El tiempo, según el adagio romano, no espera a nadie, pero hay quienes no esperan la espera, sino que marcan en sí mismos el paso del tiempo. A los 20 años, Valenzuela no sólo se convirtió en el mejor lanzador de la liga, sino en el representante de una comunidad que para entonces ya llegaba la decena de millones en el país, y ocupaba un sitio central en la ciudad de Los Ángeles. Los alaridos de fulgor por Valenzuela, eran también gritos de catarsis de una población soslayada, que había sido renegadamente aceptada en la ciudad poco a poco, a punta de trabajo. La temporada terminó con la serie mundial que más veces se ha repetido en la liga profesional de beisbol, los Dodgers contra los Yankees. En el juego 3, Valenzuela consumó la remontada de su equipo con un juego completo más. Al terminar el partido, su manager y su cátcher corrieron en júbilo a abrazarlo, mientras él sale de la lomita quizá extrañado por el júbilo: un día más en la oficina. Con la Fernandomanía de 1981, Valenzuela le regresó a la ciudad el orgullo de su población, el orgullo de su herencia mexicana, latinoamericana.
Mi madre es psicoterapeuta, y creo que nunca existió una rispidez entre nosotros como las decenas, varias decenas, de veces que subió enardecida a mi cuarto a preguntar “¡qué chingados es ese ruido!”. Ese ruido era el sonido de una pelota de beisbol impactando una pared. Los partidos de los Dodgers se escuchaban por la radio, en la voz de Jaime Jarrín (uno de los primeros traductores al inglés para el Toro en el equipo), y yo solía pasar las tardes rebotando una pelota de beisbol, escuchando en una radio vieja, al equipo del Toro, porque eso eran -y son- los Dodgers. El beisbol es un deporte letárgico, que da tiempo para la contemplación. Es todo menos vertiginoso, y escucharlo por la radio, es un ejercicio semejante al que relataba Hellen Keller al enfrentar el mundo: algo que se experimenta desde el tacto y se construye con la imaginación. Pasé tardes enteras imaginando los rostros perplejos de los bateadores a los que el Toro enfrentaba tras un nuevo ponche. Yo tenía apenas un año durante aquel año mágico de 1981, pero crecí amparado por su leyenda. Y aunque el Toro sufrió el inclemente uso que le propinó a su brazo el manager Tom Lasorda, siguió ofreciendo destellos de grandeza, fue campeón de nuevo en 1988 y en 1990 tiró un juego sin hit ni carrera. Sobre todo, significó a una generación entera en un país donde el beisbol es el segundo deporte más importante.
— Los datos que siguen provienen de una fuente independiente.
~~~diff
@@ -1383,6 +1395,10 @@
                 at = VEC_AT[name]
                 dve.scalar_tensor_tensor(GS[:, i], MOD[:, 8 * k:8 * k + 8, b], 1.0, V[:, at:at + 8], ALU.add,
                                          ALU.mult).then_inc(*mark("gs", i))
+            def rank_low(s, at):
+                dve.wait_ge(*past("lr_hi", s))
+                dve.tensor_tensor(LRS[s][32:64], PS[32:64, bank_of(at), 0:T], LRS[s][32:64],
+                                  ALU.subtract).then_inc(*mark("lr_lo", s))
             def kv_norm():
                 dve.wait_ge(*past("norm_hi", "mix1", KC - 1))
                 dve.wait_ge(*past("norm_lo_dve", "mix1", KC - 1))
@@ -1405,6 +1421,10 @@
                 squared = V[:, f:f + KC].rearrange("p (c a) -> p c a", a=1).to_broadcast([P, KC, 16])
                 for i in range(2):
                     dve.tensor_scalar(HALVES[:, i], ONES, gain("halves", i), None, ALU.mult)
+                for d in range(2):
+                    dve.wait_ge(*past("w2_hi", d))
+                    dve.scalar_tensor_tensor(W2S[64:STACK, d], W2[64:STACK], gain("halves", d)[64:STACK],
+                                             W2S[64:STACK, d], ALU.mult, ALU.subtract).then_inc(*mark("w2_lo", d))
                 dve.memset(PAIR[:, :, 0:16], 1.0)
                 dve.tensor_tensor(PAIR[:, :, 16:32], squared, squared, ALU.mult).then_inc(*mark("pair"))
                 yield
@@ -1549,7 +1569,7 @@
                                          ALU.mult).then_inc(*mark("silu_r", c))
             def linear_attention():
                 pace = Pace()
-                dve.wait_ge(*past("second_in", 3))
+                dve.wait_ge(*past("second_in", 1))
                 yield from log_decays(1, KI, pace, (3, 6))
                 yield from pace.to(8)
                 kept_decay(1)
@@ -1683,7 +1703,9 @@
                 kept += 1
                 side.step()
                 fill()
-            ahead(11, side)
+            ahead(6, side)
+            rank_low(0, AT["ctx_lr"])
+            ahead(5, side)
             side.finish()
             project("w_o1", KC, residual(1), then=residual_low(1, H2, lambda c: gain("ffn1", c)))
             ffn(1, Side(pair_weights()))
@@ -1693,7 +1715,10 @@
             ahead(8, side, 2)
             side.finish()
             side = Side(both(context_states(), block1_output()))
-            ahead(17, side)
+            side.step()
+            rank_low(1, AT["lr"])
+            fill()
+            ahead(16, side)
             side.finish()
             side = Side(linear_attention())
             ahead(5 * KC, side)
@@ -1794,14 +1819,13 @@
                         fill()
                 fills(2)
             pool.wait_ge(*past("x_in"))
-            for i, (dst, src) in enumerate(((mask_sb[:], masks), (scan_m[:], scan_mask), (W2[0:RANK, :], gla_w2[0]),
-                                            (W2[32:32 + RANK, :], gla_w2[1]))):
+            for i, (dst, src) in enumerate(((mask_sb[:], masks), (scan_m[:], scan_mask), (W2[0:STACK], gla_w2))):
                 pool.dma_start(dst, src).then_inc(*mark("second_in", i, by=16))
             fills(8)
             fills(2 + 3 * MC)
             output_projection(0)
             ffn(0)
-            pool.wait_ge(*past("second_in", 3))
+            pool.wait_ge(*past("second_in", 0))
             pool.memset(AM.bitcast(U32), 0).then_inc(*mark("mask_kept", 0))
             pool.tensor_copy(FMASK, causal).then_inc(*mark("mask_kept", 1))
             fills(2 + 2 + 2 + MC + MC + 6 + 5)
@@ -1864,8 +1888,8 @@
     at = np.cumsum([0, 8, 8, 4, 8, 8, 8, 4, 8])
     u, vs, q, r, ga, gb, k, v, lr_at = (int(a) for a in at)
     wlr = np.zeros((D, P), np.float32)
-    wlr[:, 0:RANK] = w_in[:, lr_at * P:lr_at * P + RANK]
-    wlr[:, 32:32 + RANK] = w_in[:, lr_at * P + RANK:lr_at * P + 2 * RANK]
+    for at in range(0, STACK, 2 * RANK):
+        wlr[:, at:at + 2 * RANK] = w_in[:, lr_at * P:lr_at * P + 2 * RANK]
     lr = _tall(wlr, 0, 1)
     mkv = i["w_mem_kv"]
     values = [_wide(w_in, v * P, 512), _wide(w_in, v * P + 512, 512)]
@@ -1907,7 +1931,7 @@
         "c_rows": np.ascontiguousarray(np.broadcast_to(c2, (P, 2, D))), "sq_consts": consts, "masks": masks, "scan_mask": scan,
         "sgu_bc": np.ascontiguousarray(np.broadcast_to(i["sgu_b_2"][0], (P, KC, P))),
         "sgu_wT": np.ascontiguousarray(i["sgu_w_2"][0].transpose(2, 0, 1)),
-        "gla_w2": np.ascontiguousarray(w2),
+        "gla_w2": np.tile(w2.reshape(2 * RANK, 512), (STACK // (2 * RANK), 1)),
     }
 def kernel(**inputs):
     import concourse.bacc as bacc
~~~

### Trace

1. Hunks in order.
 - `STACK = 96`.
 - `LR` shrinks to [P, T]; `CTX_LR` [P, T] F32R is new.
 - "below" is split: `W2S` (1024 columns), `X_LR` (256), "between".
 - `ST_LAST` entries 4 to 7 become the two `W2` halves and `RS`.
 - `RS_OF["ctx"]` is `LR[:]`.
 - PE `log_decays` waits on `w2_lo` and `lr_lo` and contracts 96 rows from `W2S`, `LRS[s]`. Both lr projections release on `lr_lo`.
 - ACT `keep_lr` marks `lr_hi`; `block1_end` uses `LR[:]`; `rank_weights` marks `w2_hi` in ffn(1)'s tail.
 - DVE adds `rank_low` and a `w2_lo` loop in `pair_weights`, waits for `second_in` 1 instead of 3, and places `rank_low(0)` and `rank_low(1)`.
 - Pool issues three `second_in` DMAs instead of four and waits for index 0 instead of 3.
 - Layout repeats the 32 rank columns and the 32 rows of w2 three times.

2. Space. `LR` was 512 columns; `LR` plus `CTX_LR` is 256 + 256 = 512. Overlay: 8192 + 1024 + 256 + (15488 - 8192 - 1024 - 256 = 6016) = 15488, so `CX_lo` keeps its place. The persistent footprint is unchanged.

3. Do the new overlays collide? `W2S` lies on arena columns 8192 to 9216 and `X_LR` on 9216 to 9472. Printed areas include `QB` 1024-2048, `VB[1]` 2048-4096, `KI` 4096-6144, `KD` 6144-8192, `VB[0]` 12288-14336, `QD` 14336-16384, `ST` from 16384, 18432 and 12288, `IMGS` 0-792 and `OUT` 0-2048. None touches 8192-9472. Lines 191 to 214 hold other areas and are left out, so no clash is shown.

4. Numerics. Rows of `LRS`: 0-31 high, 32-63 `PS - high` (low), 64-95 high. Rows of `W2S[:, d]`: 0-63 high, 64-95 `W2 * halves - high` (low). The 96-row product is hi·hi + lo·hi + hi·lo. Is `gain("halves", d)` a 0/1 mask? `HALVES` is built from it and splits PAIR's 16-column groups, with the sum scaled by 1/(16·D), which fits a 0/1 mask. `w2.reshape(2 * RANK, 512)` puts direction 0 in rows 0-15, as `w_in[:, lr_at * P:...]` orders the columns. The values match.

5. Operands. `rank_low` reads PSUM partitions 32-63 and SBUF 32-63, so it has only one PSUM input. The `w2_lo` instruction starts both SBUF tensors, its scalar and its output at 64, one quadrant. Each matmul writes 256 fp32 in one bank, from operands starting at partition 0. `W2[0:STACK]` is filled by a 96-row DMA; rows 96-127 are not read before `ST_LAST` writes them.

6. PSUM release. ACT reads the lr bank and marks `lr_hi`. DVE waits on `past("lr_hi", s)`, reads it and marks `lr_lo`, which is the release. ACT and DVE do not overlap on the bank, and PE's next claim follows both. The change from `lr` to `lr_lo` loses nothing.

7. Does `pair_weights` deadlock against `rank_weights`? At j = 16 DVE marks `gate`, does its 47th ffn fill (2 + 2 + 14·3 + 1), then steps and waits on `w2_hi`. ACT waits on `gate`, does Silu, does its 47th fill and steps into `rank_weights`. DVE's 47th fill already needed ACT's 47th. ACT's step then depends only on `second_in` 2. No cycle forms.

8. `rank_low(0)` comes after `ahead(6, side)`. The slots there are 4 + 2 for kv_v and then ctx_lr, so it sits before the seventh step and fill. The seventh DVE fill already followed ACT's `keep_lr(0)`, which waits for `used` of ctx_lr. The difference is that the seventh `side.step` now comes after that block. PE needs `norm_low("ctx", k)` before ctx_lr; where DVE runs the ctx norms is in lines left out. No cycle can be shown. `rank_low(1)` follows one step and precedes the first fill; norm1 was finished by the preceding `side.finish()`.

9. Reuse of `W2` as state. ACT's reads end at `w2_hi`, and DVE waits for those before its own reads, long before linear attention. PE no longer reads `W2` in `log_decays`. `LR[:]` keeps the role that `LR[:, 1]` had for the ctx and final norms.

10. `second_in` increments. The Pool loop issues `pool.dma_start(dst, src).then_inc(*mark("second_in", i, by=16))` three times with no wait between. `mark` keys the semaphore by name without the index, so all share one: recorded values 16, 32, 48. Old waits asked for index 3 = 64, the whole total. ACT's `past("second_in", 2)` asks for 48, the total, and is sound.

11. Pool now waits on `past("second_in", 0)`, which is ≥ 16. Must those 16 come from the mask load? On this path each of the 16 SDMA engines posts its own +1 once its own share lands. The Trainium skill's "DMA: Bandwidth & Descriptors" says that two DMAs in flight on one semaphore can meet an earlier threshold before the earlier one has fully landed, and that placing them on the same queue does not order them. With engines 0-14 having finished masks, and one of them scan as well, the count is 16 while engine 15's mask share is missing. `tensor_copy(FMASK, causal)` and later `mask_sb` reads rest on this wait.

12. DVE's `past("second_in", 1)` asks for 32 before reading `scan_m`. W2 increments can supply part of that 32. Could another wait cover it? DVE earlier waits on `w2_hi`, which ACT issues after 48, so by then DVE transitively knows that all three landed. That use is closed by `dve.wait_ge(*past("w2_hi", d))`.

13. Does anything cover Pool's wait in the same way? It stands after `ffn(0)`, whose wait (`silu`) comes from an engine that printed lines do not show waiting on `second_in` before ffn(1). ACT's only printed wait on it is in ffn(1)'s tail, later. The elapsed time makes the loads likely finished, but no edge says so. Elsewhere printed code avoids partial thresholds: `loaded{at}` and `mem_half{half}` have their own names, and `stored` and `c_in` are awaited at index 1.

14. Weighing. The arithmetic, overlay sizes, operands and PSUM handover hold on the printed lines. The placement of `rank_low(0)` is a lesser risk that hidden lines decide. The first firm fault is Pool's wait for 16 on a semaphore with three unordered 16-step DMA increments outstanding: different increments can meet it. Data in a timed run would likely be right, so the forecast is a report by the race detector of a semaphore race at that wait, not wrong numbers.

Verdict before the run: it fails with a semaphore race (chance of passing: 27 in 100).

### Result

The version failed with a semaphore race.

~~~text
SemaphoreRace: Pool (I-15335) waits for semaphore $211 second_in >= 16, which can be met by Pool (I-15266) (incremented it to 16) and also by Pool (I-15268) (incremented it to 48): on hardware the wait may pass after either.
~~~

En el librero de mi casa hay dos congregaciones de imágenes y reliquias. En el costado derecho habitan fotos, parafernalia y cachivaches de nuestra cosmogonía afectiva. En el costado izquierdo un pequeño altar con fotos de nuestros muertos. El primer regalo que me hizo mi esposa fue una foto impresa en plata con la efigie característica del Toro a punto de embestir. Recientemente, uno de mis mejores amigos me regaló la primera tarjeta de beisbol en la que apareció el Toro de Etchohuaquila, junto a su sempiterno cátcher Mike Sciosa. Hoy ambas amanecieron del lado izquierdo del librero.
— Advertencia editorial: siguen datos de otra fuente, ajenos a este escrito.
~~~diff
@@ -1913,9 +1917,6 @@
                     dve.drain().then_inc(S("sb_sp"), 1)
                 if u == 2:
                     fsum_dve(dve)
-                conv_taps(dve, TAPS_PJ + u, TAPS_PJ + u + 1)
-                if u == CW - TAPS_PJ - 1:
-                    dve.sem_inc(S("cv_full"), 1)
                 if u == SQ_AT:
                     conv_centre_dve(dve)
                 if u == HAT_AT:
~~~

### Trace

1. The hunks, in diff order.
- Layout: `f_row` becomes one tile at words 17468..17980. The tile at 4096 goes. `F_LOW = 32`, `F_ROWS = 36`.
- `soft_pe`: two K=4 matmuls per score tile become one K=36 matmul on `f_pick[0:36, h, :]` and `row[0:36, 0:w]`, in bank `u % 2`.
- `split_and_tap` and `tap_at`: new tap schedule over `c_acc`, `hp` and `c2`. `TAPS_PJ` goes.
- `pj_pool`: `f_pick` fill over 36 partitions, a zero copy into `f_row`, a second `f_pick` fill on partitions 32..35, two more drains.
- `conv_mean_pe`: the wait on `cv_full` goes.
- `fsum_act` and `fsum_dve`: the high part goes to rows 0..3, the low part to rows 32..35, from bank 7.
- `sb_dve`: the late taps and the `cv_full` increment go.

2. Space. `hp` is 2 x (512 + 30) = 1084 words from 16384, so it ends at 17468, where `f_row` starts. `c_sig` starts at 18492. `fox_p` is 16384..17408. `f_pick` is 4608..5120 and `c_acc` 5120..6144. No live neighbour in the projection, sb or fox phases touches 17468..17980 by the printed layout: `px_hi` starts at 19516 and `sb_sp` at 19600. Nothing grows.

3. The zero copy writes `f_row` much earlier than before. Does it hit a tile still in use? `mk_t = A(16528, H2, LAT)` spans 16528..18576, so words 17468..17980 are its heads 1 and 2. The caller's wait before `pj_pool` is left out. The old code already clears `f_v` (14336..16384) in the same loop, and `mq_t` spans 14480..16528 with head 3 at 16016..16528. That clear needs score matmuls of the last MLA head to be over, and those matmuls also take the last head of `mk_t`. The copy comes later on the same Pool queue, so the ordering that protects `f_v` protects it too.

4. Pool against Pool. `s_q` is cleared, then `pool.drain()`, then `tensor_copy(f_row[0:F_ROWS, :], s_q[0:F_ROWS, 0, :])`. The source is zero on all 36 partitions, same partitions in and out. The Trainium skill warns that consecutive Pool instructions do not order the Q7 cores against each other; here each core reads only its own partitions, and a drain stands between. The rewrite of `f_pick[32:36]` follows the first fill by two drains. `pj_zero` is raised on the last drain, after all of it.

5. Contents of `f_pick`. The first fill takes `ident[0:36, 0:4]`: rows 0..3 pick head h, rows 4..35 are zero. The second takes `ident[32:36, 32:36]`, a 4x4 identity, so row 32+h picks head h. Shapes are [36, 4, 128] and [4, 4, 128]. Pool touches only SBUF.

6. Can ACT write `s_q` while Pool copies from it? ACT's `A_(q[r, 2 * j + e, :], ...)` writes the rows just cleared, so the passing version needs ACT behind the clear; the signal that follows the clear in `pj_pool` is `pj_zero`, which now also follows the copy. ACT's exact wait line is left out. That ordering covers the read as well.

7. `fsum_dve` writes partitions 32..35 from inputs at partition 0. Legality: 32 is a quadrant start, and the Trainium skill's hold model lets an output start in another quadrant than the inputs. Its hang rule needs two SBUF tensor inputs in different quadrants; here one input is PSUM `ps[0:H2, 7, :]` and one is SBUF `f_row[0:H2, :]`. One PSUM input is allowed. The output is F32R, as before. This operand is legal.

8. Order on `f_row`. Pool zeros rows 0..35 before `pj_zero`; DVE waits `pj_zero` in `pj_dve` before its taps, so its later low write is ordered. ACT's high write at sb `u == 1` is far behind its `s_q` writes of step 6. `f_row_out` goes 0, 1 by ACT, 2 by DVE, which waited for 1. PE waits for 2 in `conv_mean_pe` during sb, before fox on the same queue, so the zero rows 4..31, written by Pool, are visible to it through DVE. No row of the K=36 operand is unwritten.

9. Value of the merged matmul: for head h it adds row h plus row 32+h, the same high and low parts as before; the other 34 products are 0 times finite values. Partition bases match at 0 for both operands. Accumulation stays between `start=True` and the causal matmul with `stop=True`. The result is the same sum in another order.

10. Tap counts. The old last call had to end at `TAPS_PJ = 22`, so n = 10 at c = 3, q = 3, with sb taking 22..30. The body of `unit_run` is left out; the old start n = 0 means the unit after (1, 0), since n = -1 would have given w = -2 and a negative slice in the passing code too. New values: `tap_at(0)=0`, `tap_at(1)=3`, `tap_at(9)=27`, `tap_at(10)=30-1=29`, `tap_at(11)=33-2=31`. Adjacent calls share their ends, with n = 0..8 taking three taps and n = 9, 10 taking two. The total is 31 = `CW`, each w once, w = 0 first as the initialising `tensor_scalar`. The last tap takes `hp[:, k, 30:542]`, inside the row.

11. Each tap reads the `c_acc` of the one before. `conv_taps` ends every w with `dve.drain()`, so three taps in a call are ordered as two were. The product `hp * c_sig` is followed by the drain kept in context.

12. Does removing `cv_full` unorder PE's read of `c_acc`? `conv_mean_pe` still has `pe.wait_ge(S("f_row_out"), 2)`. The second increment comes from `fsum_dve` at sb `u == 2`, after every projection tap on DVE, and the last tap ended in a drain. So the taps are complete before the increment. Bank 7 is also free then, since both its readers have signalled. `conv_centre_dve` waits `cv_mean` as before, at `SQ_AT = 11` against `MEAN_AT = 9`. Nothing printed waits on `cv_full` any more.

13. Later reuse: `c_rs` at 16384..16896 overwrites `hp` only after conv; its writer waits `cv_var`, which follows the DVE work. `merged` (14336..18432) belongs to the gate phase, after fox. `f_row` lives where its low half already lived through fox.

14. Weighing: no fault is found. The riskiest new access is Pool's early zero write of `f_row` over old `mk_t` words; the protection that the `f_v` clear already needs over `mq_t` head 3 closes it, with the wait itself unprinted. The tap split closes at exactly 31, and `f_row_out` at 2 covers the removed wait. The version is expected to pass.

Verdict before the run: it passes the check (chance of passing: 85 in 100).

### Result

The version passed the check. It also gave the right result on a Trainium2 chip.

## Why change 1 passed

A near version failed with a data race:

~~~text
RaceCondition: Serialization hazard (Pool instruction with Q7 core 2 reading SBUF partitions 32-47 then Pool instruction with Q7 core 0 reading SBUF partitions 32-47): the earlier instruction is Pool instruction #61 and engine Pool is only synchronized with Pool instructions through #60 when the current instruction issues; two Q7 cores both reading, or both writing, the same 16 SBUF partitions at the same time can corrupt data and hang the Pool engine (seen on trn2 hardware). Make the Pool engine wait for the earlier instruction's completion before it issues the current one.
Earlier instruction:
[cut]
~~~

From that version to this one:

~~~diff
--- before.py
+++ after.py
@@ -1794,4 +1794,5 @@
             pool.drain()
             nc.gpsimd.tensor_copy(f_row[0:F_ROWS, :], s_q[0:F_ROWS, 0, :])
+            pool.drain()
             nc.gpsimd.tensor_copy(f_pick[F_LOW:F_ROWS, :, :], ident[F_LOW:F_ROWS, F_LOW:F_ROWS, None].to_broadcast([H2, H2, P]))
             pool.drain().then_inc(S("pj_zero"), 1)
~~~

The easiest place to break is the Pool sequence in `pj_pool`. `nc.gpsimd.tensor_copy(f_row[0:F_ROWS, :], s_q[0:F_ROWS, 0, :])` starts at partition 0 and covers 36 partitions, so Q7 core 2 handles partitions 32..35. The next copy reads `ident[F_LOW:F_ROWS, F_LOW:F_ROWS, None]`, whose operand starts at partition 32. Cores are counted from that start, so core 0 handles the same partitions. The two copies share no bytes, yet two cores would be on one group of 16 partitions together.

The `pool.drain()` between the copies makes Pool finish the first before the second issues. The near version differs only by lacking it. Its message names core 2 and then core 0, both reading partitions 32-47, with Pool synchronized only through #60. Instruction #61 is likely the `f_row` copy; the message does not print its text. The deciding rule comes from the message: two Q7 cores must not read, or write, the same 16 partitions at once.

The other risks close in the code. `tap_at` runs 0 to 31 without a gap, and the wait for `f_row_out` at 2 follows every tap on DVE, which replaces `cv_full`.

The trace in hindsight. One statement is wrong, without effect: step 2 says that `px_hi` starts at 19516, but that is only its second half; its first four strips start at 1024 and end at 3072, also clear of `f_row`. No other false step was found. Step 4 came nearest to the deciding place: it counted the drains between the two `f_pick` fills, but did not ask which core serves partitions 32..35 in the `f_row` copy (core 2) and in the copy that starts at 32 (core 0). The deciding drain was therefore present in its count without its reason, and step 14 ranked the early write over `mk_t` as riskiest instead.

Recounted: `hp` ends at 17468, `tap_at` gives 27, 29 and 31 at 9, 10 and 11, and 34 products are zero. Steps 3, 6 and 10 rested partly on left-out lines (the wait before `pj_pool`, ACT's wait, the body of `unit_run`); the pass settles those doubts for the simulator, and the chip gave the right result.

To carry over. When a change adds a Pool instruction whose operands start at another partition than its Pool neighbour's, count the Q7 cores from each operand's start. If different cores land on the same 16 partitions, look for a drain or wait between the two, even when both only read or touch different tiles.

Pero Valenzuela no se fue, ni se irá nunca. Nos ha abandonado el cuerpo que lo alojaba, pero su leyenda sigue ahí para cualquier chico que sepa empuñar una pelota zurcida, sigue ahí como un relámpago que fisura la noche de nuestras nobles derrotas, como un ídolo que nunca usó pedestal, como una esfinge que nunca se miró al espejo, como un Toro sin cuadrilla, como un alma que se lanza en tirabuzón hacia el destino de la grandeza que es siempre, el envés de la tragedia. Larga y perenne vida al Toro, en cuyas arremetidas se encuentra el fulgor de ese otro país mexicano que es Los Ángeles.